- REQUIRED ACTION
Repeat the entries below exactly and in full.

- RECORDS SUPPLIED
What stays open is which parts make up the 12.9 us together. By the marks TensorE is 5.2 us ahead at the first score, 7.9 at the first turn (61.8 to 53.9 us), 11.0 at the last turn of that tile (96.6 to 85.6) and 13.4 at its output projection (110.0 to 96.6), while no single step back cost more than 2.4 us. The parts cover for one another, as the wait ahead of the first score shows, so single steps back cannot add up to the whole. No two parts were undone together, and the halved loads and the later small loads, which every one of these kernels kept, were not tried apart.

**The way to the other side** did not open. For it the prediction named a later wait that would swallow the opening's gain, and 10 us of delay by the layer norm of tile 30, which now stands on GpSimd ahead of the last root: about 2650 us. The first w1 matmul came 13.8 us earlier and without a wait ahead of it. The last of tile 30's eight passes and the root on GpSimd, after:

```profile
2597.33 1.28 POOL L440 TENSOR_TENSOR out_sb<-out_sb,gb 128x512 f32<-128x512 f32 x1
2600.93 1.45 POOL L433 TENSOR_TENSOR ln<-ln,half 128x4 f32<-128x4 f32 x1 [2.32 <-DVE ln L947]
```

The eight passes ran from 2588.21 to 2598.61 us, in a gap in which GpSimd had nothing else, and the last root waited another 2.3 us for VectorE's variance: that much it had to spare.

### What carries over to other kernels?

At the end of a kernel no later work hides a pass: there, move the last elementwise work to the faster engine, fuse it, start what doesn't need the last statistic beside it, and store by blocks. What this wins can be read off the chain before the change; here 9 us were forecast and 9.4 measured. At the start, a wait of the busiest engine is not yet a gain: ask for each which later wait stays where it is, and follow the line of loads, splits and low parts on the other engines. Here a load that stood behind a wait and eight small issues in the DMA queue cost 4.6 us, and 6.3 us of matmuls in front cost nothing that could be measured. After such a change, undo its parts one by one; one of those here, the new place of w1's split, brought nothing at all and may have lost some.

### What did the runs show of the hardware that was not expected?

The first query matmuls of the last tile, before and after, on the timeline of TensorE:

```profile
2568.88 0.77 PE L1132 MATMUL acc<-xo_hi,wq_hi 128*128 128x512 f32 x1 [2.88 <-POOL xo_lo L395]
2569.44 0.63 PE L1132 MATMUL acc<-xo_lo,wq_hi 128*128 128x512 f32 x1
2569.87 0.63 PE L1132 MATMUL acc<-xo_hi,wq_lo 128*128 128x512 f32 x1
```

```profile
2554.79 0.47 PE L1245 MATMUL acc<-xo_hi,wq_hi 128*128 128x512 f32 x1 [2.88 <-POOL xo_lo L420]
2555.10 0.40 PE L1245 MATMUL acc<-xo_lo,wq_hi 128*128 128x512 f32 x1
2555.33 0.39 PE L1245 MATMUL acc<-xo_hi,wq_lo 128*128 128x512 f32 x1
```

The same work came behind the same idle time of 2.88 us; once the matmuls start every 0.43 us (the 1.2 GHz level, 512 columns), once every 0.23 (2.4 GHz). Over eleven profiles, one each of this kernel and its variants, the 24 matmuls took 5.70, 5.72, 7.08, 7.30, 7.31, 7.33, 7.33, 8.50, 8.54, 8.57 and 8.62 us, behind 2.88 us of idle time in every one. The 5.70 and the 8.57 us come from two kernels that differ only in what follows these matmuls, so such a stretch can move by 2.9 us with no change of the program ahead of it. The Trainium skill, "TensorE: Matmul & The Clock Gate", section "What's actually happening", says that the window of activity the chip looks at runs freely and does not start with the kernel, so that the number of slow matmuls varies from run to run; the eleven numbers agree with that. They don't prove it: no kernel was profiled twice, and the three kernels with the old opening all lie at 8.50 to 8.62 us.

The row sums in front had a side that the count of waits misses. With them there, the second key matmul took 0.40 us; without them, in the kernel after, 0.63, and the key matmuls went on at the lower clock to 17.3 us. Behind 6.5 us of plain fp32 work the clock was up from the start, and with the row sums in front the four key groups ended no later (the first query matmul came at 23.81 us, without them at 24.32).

- ANSWER TO THIS TASK
What stays open is which parts make up the 12.9 us together. By the marks TensorE is 5.2 us ahead at the first score, 7.9 at the first turn (61.8 to 53.9 us), 11.0 at the last turn of that tile (96.6 to 85.6) and 13.4 at its output projection (110.0 to 96.6), while no single step back cost more than 2.4 us. The parts cover for one another, as the wait ahead of the first score shows, so single steps back cannot add up to the whole. No two parts were undone together, and the halved loads and the later small loads, which every one of these kernels kept, were not tried apart.

**The way to the other side** did not open. For it the prediction named a later wait that would swallow the opening's gain, and 10 us of delay by the layer norm of tile 30, which now stands on GpSimd ahead of the last root: about 2650 us. The first w1 matmul came 13.8 us earlier and without a wait ahead of it. The last of tile 30's eight passes and the root on GpSimd, after:

```profile
2597.33 1.28 POOL L440 TENSOR_TENSOR out_sb<-out_sb,gb 128x512 f32<-128x512 f32 x1
2600.93 1.45 POOL L433 TENSOR_TENSOR ln<-ln,half 128x4 f32<-128x4 f32 x1 [2.32 <-DVE ln L947]
```

The eight passes ran from 2588.21 to 2598.61 us, in a gap in which GpSimd had nothing else, and the last root waited another 2.3 us for VectorE's variance: that much it had to spare.

### What carries over to other kernels?

At the end of a kernel no later work hides a pass: there, move the last elementwise work to the faster engine, fuse it, start what doesn't need the last statistic beside it, and store by blocks. What this wins can be read off the chain before the change; here 9 us were forecast and 9.4 measured. At the start, a wait of the busiest engine is not yet a gain: ask for each which later wait stays where it is, and follow the line of loads, splits and low parts on the other engines. Here a load that stood behind a wait and eight small issues in the DMA queue cost 4.6 us, and 6.3 us of matmuls in front cost nothing that could be measured. After such a change, undo its parts one by one; one of those here, the new place of w1's split, brought nothing at all and may have lost some.

### What did the runs show of the hardware that was not expected?

The first query matmuls of the last tile, before and after, on the timeline of TensorE:

```profile
2568.88 0.77 PE L1132 MATMUL acc<-xo_hi,wq_hi 128*128 128x512 f32 x1 [2.88 <-POOL xo_lo L395]
2569.44 0.63 PE L1132 MATMUL acc<-xo_lo,wq_hi 128*128 128x512 f32 x1
2569.87 0.63 PE L1132 MATMUL acc<-xo_hi,wq_lo 128*128 128x512 f32 x1
```

```profile
2554.79 0.47 PE L1245 MATMUL acc<-xo_hi,wq_hi 128*128 128x512 f32 x1 [2.88 <-POOL xo_lo L420]
2555.10 0.40 PE L1245 MATMUL acc<-xo_lo,wq_hi 128*128 128x512 f32 x1
2555.33 0.39 PE L1245 MATMUL acc<-xo_hi,wq_lo 128*128 128x512 f32 x1
```

The same work came behind the same idle time of 2.88 us; once the matmuls start every 0.43 us (the 1.2 GHz level, 512 columns), once every 0.23 (2.4 GHz). Over eleven profiles, one each of this kernel and its variants, the 24 matmuls took 5.70, 5.72, 7.08, 7.30, 7.31, 7.33, 7.33, 8.50, 8.54, 8.57 and 8.62 us, behind 2.88 us of idle time in every one. The 5.70 and the 8.57 us come from two kernels that differ only in what follows these matmuls, so such a stretch can move by 2.9 us with no change of the program ahead of it. The Trainium skill, "TensorE: Matmul & The Clock Gate", section "What's actually happening", says that the window of activity the chip looks at runs freely and does not start with the kernel, so that the number of slow matmuls varies from run to run; the eleven numbers agree with that. They don't prove it: no kernel was profiled twice, and the three kernels with the old opening all lie at 8.50 to 8.62 us.

The row sums in front had a side that the count of waits misses. With them there, the second key matmul took 0.40 us; without them, in the kernel after, 0.63, and the key matmuls went on at the lower clock to 17.3 us. Behind 6.5 us of plain fp32 work the clock was up from the start, and with the row sums in front the four key groups ended no later (the first query matmul came at 23.81 us, without them at 24.32).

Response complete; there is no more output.